What you will do:
The stretch wanted below opens at the line containing "gate_w_in = jax.random.normal(ks[5], (D, 1), dtype=jnp.float32)" and closes at the line containing "v in _L0_gnn_all.items()". Please return it exactly, with no other lines.

====== Input data

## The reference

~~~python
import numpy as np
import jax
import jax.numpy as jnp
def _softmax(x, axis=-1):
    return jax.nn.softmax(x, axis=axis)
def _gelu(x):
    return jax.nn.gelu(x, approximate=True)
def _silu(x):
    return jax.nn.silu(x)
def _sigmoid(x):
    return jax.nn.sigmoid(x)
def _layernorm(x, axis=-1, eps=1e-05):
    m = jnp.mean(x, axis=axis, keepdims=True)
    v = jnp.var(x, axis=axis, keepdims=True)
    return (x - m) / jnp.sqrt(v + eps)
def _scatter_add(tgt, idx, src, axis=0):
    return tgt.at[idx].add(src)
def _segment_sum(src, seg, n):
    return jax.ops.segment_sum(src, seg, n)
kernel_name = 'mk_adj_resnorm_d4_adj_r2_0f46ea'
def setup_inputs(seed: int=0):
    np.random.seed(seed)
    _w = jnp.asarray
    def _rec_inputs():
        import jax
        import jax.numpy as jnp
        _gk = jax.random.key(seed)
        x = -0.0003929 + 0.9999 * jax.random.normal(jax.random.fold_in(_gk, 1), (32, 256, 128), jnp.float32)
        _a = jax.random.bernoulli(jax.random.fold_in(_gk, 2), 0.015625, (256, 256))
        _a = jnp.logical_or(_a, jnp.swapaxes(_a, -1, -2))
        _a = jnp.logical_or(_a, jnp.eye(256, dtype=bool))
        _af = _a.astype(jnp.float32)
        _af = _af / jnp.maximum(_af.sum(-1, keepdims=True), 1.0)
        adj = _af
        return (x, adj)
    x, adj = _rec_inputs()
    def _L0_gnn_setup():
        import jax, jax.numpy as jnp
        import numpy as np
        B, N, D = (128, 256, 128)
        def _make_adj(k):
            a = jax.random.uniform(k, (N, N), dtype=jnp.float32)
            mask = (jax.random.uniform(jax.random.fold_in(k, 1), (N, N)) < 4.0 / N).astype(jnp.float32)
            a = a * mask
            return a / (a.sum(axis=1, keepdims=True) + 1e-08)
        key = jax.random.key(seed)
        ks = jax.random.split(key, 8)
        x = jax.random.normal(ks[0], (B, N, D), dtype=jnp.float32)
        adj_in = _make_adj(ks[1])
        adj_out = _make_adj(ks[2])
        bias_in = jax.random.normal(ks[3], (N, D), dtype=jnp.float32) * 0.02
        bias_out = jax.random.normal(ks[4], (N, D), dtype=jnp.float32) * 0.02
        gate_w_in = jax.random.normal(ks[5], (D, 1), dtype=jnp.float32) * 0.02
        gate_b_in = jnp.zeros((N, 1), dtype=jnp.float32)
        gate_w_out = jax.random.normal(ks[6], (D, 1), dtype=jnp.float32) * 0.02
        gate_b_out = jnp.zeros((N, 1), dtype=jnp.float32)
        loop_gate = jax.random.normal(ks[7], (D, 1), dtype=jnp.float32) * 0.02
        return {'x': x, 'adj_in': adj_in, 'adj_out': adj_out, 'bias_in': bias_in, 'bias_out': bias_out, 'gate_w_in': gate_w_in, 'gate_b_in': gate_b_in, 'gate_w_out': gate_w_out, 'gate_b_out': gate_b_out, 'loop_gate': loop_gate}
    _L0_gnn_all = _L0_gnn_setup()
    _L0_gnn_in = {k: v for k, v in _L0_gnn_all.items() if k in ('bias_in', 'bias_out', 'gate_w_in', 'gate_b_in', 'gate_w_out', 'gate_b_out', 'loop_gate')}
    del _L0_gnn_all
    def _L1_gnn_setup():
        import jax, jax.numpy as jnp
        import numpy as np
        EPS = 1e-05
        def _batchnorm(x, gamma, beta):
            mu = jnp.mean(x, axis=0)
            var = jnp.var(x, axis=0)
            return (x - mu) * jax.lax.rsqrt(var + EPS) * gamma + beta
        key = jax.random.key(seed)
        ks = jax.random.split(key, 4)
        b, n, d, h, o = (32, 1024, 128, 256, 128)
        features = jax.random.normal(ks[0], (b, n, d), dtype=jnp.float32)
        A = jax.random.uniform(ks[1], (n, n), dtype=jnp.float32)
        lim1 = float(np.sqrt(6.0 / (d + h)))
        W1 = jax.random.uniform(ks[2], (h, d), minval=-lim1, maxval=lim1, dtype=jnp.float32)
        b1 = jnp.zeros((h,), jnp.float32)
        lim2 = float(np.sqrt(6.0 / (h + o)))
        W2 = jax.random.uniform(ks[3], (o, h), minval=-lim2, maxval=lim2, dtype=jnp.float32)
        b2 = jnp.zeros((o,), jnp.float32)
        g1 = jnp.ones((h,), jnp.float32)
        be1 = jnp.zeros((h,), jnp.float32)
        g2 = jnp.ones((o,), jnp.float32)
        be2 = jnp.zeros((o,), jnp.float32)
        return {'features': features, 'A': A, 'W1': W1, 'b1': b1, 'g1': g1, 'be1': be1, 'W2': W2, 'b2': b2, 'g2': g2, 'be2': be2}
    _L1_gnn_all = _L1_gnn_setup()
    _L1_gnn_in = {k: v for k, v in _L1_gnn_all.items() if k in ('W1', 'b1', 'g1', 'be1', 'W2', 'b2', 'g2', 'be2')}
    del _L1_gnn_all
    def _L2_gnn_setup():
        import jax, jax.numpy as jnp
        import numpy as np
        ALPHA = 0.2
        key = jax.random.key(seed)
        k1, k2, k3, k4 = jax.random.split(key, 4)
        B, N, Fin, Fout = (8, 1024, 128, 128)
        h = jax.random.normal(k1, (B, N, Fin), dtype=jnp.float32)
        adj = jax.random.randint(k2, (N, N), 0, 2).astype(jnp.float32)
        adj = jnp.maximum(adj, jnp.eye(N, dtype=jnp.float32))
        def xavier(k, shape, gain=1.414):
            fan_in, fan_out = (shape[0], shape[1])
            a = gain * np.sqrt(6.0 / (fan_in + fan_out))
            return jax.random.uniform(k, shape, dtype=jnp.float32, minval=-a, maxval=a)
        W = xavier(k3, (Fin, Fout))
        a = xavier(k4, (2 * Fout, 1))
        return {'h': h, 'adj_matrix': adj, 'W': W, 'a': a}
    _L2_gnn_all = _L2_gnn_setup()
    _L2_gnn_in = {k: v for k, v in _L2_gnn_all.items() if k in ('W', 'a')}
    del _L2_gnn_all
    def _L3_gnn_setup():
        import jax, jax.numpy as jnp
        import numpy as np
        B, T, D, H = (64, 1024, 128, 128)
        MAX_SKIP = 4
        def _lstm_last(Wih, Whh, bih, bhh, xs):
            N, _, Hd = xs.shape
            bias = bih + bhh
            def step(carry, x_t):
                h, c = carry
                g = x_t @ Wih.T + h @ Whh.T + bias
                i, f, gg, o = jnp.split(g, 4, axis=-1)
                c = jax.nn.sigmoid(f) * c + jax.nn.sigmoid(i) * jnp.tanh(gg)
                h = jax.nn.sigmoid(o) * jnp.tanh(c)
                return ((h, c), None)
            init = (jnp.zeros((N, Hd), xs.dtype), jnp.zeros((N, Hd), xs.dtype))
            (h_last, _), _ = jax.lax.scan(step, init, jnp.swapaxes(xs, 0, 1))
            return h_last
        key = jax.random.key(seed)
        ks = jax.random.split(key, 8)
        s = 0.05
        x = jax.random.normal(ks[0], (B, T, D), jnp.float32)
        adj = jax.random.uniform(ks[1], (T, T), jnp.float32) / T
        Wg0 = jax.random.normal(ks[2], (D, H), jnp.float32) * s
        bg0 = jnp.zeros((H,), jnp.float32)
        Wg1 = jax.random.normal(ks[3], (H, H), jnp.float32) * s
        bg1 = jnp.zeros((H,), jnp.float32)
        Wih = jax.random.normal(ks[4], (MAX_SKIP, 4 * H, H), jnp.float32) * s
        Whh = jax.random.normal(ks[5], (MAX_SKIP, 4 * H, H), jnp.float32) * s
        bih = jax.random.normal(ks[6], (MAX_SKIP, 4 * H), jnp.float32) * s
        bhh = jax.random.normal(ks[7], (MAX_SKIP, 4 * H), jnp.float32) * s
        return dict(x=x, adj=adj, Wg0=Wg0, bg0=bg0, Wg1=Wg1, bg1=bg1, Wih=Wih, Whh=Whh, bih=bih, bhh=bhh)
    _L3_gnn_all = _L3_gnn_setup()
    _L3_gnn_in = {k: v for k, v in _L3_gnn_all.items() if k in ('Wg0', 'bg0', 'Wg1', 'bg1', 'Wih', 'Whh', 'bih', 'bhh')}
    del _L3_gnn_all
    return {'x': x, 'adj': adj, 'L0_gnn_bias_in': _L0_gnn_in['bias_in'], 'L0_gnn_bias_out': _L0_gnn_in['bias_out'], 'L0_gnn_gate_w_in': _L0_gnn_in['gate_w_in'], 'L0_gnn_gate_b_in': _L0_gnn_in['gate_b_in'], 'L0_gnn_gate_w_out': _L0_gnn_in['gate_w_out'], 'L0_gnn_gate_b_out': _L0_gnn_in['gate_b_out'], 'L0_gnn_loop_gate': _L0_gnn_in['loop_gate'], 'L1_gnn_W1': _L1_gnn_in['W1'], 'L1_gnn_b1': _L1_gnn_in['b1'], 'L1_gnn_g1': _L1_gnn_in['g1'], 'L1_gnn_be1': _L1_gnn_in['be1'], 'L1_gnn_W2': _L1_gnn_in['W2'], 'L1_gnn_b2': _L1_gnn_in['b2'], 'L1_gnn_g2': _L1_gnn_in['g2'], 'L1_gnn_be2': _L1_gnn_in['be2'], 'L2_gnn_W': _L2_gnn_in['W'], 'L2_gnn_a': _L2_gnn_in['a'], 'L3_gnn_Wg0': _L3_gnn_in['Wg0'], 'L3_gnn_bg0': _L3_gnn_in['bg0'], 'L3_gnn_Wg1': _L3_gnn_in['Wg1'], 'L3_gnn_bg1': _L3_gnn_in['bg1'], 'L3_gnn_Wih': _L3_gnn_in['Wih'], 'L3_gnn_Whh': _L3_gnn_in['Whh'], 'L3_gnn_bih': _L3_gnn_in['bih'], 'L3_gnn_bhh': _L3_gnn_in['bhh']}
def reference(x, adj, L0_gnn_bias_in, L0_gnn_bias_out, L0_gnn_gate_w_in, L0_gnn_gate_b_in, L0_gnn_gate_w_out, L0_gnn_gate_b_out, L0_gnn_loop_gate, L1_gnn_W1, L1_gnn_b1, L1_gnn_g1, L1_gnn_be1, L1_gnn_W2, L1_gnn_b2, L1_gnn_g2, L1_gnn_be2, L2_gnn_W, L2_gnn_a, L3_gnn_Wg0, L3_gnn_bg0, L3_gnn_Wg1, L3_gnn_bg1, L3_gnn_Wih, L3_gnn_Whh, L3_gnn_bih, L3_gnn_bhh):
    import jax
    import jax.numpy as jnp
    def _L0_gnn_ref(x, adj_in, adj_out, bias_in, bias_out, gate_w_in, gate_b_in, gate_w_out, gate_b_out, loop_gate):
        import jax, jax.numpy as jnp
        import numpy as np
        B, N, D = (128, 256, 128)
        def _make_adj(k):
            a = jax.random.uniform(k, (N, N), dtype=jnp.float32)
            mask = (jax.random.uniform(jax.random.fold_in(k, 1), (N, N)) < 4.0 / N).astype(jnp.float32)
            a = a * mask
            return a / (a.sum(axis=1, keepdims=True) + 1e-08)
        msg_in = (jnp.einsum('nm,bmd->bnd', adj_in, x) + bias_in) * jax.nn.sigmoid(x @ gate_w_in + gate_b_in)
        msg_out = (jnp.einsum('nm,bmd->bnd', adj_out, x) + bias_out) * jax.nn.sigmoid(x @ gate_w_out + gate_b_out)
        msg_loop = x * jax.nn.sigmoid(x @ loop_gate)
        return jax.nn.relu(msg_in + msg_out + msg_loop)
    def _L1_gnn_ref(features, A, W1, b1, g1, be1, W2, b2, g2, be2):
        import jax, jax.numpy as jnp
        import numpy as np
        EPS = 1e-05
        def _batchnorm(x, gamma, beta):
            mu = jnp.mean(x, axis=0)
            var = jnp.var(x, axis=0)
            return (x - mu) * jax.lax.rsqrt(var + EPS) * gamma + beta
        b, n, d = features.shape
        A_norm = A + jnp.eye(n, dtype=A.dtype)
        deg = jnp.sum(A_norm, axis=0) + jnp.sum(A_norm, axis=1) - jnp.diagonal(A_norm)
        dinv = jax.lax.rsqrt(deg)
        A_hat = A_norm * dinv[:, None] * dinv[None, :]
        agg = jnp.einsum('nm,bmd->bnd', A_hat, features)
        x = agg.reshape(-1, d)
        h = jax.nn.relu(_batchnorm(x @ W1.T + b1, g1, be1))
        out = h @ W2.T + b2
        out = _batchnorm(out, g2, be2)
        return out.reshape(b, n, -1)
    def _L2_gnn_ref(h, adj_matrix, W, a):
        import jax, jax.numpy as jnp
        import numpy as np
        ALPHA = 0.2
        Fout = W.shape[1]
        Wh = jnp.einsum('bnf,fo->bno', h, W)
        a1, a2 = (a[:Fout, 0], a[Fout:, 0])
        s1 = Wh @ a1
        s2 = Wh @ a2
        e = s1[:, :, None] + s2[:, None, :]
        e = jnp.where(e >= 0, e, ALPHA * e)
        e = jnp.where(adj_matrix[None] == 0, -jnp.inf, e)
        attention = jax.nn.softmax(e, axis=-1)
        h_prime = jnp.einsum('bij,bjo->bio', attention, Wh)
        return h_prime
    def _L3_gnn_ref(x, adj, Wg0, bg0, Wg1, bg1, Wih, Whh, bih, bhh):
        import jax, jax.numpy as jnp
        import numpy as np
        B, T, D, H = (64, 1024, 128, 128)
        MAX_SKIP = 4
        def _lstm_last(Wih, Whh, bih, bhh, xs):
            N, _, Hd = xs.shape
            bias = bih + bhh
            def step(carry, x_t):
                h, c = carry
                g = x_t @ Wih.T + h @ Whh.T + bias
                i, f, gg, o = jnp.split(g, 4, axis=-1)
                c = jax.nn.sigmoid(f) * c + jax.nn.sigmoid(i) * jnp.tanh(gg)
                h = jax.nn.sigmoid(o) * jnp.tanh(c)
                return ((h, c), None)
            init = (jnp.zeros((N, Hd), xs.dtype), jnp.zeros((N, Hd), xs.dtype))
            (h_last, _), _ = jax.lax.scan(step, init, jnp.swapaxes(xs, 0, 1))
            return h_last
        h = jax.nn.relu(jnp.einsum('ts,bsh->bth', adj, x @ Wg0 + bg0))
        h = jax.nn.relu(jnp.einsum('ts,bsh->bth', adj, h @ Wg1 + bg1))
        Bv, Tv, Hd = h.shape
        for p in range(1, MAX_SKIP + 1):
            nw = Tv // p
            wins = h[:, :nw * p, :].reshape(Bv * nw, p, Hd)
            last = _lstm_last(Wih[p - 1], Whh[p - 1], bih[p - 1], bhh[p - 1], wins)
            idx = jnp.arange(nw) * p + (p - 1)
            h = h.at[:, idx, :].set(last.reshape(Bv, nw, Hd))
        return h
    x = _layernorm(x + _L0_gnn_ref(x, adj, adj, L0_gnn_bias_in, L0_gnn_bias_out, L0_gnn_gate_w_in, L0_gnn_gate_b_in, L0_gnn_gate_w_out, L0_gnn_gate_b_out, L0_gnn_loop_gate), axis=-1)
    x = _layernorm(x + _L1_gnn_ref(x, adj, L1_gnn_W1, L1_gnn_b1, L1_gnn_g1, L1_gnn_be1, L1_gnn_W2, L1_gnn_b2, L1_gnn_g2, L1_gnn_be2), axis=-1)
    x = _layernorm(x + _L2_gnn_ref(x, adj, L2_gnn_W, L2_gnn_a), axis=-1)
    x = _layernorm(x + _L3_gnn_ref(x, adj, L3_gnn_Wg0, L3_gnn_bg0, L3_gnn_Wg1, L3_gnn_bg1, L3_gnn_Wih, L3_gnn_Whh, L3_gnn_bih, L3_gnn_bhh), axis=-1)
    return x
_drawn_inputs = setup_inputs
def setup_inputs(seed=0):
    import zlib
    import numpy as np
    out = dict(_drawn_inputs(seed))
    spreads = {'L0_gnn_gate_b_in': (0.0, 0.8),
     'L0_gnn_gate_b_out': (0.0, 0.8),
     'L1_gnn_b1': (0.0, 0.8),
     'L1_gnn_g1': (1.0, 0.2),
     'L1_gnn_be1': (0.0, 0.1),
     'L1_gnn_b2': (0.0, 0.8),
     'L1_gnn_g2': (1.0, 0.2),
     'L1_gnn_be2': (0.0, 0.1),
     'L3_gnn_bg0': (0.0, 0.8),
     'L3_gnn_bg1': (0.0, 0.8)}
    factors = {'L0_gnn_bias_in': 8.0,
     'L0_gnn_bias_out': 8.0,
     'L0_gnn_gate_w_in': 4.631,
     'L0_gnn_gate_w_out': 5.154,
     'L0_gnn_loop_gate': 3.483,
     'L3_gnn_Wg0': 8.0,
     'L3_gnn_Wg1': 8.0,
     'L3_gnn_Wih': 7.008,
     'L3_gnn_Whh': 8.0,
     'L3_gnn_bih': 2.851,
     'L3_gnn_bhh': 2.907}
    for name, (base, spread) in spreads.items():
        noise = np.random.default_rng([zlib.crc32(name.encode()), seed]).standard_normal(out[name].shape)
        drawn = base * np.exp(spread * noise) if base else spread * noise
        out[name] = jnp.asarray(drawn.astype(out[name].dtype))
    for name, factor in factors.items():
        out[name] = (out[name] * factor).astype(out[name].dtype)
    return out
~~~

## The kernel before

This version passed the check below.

============

Finished task:
        gate_w_in = jax.random.normal(ks[5], (D, 1), dtype=jnp.float32) * 0.02
        gate_b_in = jnp.zeros((N, 1), dtype=jnp.float32)
        gate_w_out = jax.random.normal(ks[6], (D, 1), dtype=jnp.float32) * 0.02
        gate_b_out = jnp.zeros((N, 1), dtype=jnp.float32)
        loop_gate = jax.random.normal(ks[7], (D, 1), dtype=jnp.float32) * 0.02
        return {'x': x, 'adj_in': adj_in, 'adj_out': adj_out, 'bias_in': bias_in, 'bias_out': bias_out, 'gate_w_in': gate_w_in, 'gate_b_in': gate_b_in, 'gate_w_out': gate_w_out, 'gate_b_out': gate_b_out, 'loop_gate': loop_gate}
    _L0_gnn_all = _L0_gnn_setup()
    _L0_gnn_in = {k: v for k, v in _L0_gnn_all.items() if k in ('bias_in', 'bias_out', 'gate_w_in', 'gate_b_in', 'gate_w_out', 'gate_b_out', 'loop_gate')}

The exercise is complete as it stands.